The study adopted the concept of sustainable development as framework of analysis leading to the proposed use of E-trike as an alternative to four-stroke engine propelled tricycle. Sustainable development as it is understood and observed is the ability of the present generation to meet their needs without sacrificing the right of the future generation to meet their own needs. The sustainable development approach consists of three main components namely; economic sustainability, environmental sustainability and socio-political sustainability [16] . The study would like to establish that the use of E-trike could change the way tricycle operators consume fossil fuels [17] and consequently change the socio-political and economic opportunities for the next generation of residents in the City. The current motorized four-stroke propelled engines of tricycles which are heavily reliant on fossil fuels. These results in greenhouse gases, which have been linked to climate change as well as negative health impacts as a result of air pollution, including smog and particulates. The environmental sustainability of E-trike is beyond a question of alternatives. The change from motorized to E- trike could eventually ensure a higher income and low maintenance cost for tricycle operators.

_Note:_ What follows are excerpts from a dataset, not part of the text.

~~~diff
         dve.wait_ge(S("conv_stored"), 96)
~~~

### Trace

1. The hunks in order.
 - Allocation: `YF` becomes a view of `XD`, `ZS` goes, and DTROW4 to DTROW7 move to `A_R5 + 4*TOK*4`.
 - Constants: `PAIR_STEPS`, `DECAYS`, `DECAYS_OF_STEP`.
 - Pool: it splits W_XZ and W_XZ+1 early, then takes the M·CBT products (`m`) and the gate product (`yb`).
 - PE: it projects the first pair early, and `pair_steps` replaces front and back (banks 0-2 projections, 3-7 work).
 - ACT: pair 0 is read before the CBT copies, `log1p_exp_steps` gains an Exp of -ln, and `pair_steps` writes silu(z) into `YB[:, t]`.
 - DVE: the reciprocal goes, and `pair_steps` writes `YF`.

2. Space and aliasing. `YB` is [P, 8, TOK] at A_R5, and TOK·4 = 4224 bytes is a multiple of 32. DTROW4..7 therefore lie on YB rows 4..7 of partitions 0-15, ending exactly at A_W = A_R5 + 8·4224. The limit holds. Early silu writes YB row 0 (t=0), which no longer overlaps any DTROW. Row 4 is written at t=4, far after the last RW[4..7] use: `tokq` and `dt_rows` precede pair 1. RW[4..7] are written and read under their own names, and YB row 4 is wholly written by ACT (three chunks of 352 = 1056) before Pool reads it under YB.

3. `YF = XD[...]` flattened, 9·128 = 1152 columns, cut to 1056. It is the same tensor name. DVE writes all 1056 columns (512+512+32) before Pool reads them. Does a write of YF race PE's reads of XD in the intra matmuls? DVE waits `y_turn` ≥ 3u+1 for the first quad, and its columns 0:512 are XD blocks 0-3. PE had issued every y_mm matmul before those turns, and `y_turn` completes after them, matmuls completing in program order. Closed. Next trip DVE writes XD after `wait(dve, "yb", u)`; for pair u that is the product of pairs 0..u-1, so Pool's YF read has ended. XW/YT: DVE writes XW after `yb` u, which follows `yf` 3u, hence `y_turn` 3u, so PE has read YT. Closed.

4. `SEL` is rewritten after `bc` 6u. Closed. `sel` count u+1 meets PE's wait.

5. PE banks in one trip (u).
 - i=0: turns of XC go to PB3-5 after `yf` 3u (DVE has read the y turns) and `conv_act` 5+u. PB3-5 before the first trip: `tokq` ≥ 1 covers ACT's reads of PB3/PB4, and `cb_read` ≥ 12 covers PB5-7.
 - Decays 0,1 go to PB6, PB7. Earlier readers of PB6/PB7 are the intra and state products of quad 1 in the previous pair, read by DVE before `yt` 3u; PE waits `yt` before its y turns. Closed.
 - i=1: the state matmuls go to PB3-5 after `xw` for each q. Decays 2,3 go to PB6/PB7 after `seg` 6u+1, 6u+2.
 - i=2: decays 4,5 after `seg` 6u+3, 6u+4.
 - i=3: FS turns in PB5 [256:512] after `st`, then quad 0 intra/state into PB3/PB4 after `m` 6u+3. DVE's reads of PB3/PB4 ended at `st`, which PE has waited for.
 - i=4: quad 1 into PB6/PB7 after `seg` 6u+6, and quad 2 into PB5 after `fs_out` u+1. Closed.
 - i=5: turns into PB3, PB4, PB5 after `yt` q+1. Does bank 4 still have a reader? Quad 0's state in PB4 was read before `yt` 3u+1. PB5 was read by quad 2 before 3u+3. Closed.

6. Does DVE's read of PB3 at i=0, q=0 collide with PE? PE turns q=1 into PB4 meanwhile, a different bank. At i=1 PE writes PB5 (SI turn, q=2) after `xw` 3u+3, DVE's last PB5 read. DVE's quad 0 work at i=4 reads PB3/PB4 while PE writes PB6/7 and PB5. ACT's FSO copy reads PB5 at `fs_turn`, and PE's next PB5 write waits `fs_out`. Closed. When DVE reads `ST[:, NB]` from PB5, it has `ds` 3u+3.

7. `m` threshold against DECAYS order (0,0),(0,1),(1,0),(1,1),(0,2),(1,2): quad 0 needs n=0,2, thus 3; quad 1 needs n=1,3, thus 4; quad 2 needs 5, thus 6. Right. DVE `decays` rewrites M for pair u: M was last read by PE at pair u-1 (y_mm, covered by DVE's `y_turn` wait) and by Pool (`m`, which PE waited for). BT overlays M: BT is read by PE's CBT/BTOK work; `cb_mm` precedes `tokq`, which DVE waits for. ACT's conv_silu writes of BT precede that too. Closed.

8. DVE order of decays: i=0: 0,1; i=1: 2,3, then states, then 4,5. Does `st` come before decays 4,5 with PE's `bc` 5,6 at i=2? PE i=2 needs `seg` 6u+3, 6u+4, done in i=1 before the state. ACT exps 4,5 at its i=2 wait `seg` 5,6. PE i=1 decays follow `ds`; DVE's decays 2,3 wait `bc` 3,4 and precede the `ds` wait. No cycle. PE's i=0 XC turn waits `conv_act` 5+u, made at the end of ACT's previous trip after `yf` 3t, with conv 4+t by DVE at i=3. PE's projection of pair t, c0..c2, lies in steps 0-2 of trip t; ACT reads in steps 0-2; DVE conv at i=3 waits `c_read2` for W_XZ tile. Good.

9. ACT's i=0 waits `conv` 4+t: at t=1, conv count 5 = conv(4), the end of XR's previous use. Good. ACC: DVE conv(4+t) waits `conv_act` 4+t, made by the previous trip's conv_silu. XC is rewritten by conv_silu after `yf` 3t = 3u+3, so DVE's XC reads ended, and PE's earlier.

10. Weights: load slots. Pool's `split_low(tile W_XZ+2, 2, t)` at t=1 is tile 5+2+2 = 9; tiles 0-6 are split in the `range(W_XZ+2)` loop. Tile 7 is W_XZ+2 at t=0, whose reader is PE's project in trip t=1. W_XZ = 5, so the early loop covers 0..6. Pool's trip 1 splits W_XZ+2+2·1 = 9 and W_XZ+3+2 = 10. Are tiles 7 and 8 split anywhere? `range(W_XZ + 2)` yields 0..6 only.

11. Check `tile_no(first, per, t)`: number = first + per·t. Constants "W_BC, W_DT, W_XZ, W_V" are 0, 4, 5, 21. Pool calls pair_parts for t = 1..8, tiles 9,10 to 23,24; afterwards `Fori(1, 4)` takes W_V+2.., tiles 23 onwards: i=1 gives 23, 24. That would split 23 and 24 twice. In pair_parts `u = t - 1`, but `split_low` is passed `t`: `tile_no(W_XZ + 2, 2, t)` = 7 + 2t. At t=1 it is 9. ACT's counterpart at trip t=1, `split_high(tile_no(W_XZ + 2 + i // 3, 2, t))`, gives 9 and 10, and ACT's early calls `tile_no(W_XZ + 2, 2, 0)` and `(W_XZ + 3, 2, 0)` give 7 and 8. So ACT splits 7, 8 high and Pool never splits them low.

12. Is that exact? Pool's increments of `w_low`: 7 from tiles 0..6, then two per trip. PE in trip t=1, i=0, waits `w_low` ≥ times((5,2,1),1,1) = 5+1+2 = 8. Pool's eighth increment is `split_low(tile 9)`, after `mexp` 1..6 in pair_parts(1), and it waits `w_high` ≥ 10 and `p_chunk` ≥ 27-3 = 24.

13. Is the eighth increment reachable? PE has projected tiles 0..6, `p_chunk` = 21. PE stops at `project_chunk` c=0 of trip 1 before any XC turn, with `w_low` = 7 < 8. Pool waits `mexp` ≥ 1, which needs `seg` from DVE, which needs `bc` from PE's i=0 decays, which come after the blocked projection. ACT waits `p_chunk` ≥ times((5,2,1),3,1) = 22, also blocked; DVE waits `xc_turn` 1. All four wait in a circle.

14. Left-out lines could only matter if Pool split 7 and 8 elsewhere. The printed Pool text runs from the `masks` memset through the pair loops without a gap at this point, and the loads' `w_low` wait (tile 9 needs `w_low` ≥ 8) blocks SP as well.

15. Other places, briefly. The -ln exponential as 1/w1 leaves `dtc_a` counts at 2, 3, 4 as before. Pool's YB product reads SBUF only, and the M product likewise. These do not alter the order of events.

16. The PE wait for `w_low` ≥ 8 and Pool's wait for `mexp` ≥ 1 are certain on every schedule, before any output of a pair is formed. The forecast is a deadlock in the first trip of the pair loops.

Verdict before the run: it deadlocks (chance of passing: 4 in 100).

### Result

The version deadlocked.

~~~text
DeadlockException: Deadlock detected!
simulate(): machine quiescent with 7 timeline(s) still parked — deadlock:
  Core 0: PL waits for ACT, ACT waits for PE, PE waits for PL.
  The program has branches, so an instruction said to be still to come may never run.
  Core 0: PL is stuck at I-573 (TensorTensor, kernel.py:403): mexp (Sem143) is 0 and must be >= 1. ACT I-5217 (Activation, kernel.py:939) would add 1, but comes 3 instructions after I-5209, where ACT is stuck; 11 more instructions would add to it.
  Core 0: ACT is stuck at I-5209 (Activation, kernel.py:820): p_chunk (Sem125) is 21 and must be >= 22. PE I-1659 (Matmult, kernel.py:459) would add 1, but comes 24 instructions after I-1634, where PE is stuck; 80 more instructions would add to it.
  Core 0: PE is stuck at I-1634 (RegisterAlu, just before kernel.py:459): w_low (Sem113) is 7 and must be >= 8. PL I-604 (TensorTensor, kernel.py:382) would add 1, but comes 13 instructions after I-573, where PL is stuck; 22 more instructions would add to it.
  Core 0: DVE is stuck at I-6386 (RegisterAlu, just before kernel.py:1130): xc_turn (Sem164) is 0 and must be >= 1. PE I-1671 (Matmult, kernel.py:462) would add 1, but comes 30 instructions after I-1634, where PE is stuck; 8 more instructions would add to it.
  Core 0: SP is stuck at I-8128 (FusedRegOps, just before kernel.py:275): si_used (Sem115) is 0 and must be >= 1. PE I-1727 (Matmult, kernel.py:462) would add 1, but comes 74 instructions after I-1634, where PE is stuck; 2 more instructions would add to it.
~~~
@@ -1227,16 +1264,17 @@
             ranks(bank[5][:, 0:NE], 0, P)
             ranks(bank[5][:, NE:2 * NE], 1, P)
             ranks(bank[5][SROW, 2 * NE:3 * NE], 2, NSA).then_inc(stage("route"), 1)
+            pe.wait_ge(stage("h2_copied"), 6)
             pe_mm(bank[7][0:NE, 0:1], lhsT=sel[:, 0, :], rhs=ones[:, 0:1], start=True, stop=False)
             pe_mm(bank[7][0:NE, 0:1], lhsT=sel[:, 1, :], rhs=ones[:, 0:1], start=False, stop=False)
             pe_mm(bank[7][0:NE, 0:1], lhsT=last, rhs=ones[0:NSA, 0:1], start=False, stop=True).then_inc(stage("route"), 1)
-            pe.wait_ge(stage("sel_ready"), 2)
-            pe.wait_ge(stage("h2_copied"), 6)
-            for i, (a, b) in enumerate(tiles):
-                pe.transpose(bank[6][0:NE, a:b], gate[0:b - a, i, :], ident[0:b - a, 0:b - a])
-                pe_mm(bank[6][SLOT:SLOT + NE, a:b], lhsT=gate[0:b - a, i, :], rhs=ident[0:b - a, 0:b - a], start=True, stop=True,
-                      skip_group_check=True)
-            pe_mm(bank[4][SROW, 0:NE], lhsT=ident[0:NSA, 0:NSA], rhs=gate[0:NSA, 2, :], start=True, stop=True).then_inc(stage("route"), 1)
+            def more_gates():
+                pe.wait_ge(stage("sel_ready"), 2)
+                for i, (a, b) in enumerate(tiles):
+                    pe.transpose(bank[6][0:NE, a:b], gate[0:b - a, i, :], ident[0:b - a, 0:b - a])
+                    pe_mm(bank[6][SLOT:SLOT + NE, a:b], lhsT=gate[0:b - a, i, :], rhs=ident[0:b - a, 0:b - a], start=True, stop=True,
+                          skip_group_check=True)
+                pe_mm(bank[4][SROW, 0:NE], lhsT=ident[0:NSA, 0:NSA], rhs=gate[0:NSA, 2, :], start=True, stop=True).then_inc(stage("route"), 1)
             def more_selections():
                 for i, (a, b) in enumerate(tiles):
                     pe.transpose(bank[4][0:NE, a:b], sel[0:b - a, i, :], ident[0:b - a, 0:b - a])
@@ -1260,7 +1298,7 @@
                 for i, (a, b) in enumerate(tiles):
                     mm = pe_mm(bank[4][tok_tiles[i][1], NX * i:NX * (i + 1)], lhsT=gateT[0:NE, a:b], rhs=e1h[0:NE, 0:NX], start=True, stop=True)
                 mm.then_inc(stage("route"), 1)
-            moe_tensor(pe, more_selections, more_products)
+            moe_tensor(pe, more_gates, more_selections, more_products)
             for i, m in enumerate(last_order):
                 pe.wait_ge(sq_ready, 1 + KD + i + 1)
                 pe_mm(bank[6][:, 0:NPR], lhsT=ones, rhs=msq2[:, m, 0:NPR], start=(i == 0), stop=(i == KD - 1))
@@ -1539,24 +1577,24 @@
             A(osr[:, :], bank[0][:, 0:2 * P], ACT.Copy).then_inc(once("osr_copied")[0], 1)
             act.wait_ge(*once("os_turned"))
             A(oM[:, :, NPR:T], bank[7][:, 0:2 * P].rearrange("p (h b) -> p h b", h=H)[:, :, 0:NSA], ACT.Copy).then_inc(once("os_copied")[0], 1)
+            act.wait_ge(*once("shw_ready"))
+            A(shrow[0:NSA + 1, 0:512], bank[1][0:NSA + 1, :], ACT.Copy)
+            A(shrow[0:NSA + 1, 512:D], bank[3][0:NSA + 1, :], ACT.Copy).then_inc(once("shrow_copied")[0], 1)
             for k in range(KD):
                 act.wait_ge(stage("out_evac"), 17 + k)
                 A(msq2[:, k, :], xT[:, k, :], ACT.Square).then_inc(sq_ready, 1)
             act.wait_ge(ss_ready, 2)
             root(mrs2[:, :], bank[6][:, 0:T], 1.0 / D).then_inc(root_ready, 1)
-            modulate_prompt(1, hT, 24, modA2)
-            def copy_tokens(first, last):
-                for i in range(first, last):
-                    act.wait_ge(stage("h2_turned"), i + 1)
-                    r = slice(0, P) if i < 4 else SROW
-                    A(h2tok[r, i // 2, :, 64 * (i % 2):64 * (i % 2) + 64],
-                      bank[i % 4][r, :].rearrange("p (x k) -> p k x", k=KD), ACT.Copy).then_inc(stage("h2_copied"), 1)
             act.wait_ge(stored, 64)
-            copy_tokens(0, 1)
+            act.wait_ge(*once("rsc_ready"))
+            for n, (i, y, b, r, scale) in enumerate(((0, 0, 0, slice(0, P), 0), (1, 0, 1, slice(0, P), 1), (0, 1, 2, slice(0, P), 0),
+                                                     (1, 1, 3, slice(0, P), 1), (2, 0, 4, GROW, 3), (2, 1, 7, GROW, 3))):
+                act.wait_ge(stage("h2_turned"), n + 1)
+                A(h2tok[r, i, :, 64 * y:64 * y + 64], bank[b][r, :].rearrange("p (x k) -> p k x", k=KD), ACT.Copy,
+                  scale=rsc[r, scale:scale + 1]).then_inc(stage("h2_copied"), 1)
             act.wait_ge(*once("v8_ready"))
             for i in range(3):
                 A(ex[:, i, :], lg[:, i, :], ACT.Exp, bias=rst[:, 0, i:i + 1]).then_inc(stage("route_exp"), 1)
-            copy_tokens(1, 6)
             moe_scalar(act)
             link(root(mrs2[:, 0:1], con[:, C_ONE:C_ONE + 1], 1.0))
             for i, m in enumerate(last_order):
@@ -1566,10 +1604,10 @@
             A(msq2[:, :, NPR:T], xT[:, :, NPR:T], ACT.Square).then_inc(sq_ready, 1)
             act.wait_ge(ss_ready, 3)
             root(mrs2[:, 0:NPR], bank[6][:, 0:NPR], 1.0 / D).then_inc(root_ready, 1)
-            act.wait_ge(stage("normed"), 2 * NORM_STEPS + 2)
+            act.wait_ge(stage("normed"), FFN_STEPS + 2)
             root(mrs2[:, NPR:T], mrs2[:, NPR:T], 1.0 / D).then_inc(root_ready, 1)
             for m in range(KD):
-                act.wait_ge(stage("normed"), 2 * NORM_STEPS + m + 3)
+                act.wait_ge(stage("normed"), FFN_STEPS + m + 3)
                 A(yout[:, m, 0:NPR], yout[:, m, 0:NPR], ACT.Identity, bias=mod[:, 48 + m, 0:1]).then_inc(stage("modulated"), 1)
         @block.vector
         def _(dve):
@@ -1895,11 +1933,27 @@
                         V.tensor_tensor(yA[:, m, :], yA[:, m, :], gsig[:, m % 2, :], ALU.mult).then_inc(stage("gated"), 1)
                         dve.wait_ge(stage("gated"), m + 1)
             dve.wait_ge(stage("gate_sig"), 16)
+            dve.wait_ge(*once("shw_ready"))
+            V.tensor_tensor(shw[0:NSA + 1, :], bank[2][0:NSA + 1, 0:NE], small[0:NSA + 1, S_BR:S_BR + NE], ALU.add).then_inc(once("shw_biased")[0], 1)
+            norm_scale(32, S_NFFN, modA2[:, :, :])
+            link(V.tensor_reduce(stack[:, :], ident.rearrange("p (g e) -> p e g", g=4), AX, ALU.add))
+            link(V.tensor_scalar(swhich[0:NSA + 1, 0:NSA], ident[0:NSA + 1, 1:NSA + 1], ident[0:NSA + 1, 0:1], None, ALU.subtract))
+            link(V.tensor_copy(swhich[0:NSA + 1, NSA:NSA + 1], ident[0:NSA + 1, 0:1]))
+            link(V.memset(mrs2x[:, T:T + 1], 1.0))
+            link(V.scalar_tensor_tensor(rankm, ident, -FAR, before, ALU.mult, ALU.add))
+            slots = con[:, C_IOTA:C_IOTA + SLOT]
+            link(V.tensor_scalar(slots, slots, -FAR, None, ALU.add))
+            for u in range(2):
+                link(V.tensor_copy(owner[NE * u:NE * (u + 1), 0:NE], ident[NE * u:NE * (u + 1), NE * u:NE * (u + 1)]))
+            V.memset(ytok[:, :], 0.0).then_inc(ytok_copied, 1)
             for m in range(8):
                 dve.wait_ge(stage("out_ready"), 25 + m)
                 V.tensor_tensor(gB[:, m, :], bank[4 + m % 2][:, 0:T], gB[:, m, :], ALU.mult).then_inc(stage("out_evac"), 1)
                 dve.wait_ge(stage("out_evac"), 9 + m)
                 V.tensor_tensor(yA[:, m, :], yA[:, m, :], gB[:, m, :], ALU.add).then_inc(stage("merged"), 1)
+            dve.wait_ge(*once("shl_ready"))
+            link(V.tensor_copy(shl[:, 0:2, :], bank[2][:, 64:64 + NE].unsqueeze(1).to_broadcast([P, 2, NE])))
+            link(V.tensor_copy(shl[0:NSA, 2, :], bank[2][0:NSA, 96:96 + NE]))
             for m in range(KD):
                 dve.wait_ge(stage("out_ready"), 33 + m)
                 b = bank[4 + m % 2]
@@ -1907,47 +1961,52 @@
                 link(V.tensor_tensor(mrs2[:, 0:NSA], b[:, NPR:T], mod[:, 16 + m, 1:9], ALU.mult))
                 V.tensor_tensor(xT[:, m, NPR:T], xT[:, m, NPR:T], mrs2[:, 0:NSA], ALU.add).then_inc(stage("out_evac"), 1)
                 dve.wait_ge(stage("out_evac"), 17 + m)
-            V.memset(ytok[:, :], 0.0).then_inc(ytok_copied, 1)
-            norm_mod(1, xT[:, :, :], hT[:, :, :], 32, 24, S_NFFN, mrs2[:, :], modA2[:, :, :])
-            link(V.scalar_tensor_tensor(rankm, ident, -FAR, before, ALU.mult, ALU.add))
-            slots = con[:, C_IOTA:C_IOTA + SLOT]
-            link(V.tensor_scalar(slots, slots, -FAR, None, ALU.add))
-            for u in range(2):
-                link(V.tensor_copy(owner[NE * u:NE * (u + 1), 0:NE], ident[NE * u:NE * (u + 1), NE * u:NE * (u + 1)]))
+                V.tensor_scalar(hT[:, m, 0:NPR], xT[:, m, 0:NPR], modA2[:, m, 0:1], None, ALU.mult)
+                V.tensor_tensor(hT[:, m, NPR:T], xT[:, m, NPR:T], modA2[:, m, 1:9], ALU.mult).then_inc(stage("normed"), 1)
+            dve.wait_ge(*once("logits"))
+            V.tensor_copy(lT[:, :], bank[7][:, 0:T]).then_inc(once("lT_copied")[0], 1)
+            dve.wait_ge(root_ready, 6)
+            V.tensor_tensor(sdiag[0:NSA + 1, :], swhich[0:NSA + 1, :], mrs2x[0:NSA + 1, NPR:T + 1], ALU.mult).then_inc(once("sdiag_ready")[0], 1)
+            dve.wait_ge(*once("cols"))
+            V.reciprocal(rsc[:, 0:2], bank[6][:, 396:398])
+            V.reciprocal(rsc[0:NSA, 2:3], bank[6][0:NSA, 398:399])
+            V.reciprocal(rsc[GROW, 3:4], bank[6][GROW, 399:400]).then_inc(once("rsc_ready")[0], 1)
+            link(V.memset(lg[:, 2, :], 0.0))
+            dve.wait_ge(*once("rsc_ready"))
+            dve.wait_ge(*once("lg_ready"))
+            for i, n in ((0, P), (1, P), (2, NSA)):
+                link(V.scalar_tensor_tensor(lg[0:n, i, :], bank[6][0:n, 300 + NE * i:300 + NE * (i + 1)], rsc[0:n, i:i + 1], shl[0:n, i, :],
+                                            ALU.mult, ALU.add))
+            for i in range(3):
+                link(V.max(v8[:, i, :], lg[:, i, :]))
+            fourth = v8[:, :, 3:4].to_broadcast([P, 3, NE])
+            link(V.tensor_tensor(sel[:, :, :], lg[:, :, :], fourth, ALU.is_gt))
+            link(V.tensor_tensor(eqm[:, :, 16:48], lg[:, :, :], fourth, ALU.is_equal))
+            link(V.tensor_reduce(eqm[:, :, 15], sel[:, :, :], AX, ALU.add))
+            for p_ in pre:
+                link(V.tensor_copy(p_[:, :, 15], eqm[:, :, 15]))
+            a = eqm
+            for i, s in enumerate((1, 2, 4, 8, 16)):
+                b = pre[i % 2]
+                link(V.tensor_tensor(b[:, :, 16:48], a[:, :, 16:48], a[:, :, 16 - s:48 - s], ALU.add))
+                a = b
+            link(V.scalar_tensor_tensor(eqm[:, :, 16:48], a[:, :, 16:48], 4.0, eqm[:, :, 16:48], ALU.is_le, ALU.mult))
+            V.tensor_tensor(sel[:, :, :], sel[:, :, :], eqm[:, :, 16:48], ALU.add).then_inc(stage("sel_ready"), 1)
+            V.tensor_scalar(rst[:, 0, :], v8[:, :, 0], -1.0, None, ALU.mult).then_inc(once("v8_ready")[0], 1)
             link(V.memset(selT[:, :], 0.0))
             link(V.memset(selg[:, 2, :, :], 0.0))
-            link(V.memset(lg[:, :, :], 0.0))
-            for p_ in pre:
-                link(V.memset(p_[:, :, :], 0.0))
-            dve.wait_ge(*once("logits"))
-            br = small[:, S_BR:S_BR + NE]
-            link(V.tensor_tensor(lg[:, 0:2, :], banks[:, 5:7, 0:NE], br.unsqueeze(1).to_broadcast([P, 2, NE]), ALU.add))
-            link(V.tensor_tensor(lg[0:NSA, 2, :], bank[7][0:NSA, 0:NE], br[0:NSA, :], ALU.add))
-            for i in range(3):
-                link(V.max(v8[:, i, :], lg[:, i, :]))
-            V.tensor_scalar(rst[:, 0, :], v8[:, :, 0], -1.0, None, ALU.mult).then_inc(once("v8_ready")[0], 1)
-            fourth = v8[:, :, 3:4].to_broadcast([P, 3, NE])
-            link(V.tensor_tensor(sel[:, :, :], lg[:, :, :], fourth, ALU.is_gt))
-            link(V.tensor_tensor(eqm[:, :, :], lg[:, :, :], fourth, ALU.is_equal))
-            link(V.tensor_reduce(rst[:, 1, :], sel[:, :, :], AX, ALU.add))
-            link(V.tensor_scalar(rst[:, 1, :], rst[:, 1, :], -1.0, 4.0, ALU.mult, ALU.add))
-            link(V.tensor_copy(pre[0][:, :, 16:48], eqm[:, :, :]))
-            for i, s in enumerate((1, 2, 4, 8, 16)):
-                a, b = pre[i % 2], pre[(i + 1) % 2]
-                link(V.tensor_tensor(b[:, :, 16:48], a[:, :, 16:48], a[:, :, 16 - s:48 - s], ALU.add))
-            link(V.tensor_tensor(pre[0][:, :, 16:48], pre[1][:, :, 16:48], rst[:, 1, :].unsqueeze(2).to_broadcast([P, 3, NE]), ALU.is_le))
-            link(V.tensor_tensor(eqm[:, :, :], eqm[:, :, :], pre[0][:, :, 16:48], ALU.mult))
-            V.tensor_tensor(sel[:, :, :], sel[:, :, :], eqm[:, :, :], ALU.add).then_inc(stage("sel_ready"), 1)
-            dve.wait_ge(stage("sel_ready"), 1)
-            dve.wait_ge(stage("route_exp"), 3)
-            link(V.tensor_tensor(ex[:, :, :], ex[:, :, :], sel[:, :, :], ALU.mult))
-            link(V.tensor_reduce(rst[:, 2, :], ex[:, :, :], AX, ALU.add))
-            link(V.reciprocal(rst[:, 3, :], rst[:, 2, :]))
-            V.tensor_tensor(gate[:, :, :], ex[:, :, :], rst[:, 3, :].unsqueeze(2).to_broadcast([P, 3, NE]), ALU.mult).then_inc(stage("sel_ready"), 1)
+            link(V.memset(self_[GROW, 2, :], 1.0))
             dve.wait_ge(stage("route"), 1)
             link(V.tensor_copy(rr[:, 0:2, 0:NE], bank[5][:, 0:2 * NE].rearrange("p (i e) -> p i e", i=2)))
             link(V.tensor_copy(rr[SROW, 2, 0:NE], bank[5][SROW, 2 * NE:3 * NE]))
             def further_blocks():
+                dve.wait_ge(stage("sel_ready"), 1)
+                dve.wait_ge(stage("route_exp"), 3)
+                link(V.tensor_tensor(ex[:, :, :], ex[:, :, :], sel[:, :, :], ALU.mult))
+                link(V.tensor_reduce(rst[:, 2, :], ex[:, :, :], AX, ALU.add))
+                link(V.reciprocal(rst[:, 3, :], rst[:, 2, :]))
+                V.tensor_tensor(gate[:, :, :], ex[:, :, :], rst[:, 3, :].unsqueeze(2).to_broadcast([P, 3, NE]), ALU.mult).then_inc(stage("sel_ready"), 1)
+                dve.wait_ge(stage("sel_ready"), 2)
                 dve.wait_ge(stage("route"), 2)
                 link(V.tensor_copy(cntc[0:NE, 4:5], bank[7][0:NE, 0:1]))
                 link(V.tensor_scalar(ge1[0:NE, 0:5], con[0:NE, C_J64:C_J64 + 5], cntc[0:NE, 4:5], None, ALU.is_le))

The economic sustainability in the use of E-trike will provide economic self-sufficiency especially on the part of the operator arising from a short period Return of Investment (ROI). Finally, the socio-political sustainability rests on the assumption that economic well-being would result to greater social and political development in the families of drivers and tricycle operators. Higher standards of living and improved quality of life could trigger their desire to now finance and support the education of their children and the possible cultivation of a higher degree of political participation. The sustainability of the proposed alternative could promote higher social capital and heightened community involvement as parameters of good citizenship and community membership.

2.2. Theoretical Framework

The purpose of theoretical framework is to limit the scope of the study and guide in the data collection [18] . The study used David Easton’s Systems approach [19] in the study of social and political life. As part of a social system, the operation of four-stroke propelled motorized tricycle affects the society as a whole, environmental and public health included. It is being used as the major means of public transport within the City and a source of livelihood for 9,000.00 city residents. As part of the economic and social system of the city, any change in policy involving tricycle may affect the residents which may create adverse political support and negative reaction within the sphere of the social system. In this case, it emanates from the driver-operators and the commuting public. Any policy issued by the City Council to the effect of using E-trike instead of the current motorized tricycle may strengthen or even lessen people’s support to city government. On the other side, the proposed change in the mode of public transport may invite popular support or political action which may cause disturbance to the smooth functioning of the social system. Any public policy as in this case may offend or positively attract policy support. Therefore, the systems theory treats the entire social system as interlinked and interrelated such that malfunction in one subpart would create destruction or disruption of the other parts. Hence, the study is done to come up with the possible policy direction with less impact on the systems operation. From the above framework is derived the following research paradigm, to wit (Figure 1).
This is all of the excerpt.